You see, Multiplayer games of this scope can easily become disorganised but through Red Orchestra’s myriad of systems, and the morale system in particular, the two opposing teams of players do dig in and do advance cautiously and do use the smart cover system and do play patiently. The whole thing feels more structured and real because of this, and anyone that finds online FPS games a little bit reckless and brainless needs to experience Red Orchestra 2 or, indeed, Rising Storm to see that not only can they can be better, they are better.

It’s not an exaggeration to state that while playing I frequently found myself scared and, to an extent, a little sick. The way you have to ‘check’ your ammunition by holding the reload button or how you have to aim with one button and hold your breath with another and, of course, the disorientation felt while cowering behind a downed fighter plane that’s rattling with the staccato of heavy machine gun fire. Everything in Rising Storm requires just that little extra touch of concentration and consideration which, admittedly, can feel overwhelming, but in my eyes this just makes it uniquely thrilling, and an absolutely essential online shooter.
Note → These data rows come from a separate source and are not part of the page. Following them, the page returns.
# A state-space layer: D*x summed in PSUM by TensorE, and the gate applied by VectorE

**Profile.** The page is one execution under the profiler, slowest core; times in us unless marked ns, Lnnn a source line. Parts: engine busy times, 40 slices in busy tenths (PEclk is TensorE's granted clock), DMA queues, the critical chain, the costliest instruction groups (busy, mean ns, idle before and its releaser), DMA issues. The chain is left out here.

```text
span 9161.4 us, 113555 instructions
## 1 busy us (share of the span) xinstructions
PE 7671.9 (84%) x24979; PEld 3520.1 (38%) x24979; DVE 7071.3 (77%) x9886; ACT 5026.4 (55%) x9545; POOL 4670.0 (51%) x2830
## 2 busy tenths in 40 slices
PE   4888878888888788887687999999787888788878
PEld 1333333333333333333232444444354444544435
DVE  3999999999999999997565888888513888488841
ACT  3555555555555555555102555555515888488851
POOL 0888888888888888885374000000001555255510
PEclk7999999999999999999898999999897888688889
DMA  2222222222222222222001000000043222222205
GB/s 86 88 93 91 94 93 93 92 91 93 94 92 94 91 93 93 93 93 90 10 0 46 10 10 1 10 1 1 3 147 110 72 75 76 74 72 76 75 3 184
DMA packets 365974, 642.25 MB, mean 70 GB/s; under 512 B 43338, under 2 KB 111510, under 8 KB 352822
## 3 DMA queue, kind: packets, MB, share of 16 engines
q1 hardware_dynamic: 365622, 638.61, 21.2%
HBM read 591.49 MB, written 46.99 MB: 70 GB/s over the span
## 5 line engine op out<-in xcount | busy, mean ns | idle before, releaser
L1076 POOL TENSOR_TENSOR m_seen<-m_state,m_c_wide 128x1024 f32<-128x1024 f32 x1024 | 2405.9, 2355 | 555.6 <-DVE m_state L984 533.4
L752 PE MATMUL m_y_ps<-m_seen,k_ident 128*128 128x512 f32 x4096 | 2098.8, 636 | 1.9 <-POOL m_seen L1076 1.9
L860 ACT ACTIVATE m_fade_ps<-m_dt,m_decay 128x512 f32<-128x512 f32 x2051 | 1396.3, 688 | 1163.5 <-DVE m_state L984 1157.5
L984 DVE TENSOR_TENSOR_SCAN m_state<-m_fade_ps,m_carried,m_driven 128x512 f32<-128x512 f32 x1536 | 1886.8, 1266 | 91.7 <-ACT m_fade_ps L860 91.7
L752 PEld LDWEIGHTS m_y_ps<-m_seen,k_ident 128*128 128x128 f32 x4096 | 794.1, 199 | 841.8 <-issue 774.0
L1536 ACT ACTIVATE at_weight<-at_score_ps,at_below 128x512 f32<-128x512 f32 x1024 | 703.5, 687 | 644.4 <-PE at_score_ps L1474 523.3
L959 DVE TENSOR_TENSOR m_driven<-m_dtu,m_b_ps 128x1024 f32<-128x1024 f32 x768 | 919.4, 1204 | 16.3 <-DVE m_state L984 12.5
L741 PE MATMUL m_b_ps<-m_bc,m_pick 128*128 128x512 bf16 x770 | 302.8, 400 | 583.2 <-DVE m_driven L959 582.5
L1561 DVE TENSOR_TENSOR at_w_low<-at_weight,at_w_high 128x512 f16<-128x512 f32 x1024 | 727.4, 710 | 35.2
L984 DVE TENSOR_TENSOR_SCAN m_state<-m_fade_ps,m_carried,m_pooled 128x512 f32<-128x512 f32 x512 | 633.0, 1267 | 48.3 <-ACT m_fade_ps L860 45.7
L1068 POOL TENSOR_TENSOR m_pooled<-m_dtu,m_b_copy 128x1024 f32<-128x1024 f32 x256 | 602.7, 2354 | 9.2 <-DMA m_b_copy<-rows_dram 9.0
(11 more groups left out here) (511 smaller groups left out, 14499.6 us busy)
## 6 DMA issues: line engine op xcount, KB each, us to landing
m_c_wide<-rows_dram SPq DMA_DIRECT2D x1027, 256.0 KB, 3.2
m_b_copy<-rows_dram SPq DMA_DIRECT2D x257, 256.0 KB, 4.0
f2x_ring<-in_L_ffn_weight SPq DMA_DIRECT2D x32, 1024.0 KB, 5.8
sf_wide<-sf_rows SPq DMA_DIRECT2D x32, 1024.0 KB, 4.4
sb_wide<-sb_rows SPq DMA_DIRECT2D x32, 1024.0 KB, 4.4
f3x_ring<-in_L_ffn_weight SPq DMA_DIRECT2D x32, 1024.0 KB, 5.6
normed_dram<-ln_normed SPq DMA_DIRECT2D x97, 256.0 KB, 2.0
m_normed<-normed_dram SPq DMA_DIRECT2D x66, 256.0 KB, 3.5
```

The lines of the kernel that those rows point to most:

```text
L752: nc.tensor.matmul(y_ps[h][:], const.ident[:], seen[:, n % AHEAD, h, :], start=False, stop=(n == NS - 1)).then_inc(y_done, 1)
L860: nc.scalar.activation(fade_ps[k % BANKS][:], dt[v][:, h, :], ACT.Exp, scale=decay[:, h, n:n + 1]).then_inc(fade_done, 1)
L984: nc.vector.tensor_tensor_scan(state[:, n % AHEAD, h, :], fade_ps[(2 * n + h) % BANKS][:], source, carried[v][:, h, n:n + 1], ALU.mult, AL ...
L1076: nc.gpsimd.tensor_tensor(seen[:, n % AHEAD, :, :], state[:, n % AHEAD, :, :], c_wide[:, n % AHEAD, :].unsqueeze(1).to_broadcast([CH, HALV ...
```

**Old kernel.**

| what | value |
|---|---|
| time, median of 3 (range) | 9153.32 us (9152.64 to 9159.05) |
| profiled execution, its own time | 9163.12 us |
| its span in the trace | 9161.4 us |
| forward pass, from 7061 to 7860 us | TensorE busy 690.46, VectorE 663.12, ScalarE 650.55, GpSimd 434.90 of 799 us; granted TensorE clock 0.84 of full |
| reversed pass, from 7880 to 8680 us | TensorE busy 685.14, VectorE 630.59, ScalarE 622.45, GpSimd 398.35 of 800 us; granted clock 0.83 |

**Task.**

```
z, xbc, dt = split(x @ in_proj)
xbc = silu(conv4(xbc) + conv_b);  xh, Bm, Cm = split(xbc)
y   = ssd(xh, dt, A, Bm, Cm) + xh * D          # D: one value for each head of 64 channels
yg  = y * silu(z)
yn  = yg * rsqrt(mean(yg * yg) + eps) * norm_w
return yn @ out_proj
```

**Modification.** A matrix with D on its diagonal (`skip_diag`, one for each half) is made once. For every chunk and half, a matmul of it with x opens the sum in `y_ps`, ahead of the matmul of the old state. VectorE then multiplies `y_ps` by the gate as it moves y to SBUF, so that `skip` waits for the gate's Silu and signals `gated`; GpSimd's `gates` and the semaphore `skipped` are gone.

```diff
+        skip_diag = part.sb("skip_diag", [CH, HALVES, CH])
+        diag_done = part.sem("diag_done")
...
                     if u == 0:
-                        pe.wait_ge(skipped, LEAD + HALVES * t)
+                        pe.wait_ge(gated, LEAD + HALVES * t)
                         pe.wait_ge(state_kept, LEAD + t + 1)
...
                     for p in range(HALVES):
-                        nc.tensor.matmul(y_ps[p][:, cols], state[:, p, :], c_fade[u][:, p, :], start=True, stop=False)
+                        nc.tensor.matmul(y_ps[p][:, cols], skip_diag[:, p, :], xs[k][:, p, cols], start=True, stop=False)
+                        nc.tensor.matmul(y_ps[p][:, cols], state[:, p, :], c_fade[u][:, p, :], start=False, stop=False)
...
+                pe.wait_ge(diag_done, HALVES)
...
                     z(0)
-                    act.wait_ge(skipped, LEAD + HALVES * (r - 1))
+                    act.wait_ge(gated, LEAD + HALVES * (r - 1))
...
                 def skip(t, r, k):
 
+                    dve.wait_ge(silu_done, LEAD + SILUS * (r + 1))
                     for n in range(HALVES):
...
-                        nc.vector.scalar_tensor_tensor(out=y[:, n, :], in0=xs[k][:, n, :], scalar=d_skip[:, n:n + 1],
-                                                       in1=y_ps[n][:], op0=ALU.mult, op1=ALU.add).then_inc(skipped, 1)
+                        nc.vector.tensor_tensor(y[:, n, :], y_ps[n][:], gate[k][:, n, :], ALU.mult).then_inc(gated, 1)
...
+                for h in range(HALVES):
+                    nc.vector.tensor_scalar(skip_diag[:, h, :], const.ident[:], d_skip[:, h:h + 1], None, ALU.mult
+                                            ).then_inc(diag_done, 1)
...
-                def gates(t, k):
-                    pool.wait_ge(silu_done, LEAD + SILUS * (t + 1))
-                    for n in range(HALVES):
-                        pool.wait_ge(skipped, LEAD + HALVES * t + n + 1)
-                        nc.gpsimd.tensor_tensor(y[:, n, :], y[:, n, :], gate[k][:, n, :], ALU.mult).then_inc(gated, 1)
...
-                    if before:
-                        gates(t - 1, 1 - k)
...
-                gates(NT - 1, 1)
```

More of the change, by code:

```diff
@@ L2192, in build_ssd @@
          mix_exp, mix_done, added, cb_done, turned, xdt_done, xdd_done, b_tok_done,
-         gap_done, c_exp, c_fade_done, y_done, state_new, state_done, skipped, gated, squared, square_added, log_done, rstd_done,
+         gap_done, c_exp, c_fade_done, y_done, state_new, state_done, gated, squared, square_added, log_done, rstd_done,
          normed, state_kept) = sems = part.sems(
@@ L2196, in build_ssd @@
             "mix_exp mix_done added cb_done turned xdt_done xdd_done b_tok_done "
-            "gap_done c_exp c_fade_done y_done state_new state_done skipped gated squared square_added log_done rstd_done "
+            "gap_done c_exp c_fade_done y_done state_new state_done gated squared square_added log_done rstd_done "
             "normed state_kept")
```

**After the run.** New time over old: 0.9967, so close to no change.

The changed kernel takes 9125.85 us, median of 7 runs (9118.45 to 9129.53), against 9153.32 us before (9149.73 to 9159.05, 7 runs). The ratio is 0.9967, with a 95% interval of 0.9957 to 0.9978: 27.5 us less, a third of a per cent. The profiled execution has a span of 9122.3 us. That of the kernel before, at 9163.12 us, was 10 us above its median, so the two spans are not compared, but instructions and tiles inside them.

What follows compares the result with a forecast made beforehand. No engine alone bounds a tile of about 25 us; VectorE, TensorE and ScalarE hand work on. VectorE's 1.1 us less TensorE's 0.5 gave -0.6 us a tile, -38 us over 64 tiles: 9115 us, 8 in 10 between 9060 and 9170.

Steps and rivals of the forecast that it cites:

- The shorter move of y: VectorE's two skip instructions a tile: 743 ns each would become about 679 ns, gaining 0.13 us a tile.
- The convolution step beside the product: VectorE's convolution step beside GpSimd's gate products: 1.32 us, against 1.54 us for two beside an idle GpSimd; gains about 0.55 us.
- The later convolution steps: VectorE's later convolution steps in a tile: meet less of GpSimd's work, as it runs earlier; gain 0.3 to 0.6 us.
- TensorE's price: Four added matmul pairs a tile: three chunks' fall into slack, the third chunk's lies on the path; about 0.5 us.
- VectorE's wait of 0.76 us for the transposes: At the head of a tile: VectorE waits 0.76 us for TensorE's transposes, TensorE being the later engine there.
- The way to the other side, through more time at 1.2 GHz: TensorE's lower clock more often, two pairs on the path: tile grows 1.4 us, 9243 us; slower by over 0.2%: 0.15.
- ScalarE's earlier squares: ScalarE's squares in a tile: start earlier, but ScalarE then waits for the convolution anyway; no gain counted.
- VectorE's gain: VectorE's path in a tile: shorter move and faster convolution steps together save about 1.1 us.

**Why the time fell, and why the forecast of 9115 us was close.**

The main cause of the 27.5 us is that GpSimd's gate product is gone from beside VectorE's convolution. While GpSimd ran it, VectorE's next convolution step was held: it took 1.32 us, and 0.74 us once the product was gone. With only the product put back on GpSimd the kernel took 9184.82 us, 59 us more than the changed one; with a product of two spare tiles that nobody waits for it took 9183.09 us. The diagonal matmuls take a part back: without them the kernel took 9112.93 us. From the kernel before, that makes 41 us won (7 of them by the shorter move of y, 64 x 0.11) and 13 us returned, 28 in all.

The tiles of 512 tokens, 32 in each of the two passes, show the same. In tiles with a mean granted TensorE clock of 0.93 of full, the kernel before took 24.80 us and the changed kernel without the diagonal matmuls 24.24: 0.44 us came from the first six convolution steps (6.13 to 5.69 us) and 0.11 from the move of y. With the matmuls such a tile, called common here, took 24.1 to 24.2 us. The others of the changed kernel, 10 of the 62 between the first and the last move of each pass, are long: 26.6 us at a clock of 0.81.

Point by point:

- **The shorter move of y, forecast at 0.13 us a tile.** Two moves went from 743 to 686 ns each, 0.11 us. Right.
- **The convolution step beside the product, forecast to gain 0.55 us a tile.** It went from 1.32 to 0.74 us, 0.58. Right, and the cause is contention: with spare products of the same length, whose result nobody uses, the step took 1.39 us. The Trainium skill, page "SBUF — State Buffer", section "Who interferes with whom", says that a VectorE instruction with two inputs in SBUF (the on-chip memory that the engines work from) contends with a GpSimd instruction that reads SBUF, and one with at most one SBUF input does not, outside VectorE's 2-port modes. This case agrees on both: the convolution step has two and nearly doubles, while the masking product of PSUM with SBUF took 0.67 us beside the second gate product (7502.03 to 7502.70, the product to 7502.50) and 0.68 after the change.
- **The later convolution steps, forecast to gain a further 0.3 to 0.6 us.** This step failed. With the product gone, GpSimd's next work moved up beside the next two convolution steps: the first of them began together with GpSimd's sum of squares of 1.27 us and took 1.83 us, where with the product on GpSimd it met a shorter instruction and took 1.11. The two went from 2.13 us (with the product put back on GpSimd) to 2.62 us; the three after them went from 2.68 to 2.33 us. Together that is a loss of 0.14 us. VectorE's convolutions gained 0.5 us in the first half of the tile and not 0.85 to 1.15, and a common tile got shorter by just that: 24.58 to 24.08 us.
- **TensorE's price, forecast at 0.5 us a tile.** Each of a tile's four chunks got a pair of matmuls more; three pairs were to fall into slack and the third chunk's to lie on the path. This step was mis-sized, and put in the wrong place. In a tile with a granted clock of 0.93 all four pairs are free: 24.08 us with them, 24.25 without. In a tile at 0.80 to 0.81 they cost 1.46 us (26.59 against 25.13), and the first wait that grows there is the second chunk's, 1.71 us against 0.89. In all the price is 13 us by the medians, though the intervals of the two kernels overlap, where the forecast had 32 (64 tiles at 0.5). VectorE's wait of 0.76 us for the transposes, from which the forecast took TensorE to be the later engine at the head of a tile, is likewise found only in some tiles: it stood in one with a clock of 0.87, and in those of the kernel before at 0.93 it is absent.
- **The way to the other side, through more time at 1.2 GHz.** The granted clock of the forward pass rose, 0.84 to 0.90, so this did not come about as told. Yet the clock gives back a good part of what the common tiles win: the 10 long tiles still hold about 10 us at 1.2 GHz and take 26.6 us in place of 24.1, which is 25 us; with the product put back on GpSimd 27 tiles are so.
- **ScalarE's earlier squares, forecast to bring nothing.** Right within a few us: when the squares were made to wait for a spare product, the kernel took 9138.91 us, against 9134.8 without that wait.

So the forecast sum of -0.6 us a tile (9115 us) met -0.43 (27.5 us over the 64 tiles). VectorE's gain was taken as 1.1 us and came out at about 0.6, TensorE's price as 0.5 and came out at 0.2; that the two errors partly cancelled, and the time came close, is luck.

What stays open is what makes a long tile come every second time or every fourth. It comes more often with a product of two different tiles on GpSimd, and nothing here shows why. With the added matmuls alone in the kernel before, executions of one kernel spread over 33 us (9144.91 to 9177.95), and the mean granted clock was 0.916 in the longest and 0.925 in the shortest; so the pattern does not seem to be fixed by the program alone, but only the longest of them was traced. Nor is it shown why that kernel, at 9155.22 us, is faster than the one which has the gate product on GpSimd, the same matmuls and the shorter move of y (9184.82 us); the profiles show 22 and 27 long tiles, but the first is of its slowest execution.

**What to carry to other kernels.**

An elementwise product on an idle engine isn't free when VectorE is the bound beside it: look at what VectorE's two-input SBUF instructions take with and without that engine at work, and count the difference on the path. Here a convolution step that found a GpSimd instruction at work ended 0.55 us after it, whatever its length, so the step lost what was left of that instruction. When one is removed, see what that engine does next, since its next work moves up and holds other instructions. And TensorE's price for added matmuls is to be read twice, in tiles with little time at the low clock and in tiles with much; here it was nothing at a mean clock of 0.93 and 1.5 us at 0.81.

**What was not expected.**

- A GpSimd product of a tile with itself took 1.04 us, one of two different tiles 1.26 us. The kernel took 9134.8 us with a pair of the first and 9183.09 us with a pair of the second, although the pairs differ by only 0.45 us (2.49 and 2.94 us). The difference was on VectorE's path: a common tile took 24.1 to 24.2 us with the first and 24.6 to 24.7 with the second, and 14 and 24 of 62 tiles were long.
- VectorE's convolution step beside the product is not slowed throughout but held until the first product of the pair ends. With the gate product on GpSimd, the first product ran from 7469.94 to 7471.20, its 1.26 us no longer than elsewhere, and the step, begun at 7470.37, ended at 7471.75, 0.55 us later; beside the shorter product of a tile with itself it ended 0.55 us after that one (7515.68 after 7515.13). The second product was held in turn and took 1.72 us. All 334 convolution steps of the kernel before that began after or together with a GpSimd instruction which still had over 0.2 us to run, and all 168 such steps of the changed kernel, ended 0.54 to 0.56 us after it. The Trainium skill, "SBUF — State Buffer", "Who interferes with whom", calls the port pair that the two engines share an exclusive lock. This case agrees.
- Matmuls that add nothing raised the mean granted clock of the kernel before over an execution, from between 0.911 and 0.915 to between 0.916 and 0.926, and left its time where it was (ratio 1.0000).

Again, I feel like I’m not offering a lot of new info to those that know Red Orchestra 2 and I apologise. In fact to those people I say simply this; from this beta alone, Rising Storm feels like a worthy addition to the franchise. More organic battlegrounds, more varied combat settings, new armies with new weapons and new abilities, all delivered with the same agonising, intoxicating Red Orchestra ‘charm’ of the second title. Considering how much Red Orchestra 2 got right in the first place, Rising Storm’s approach of ‘more of that but in a new setting’ is exactly all it needed to be, really. The bullets are still terrifying.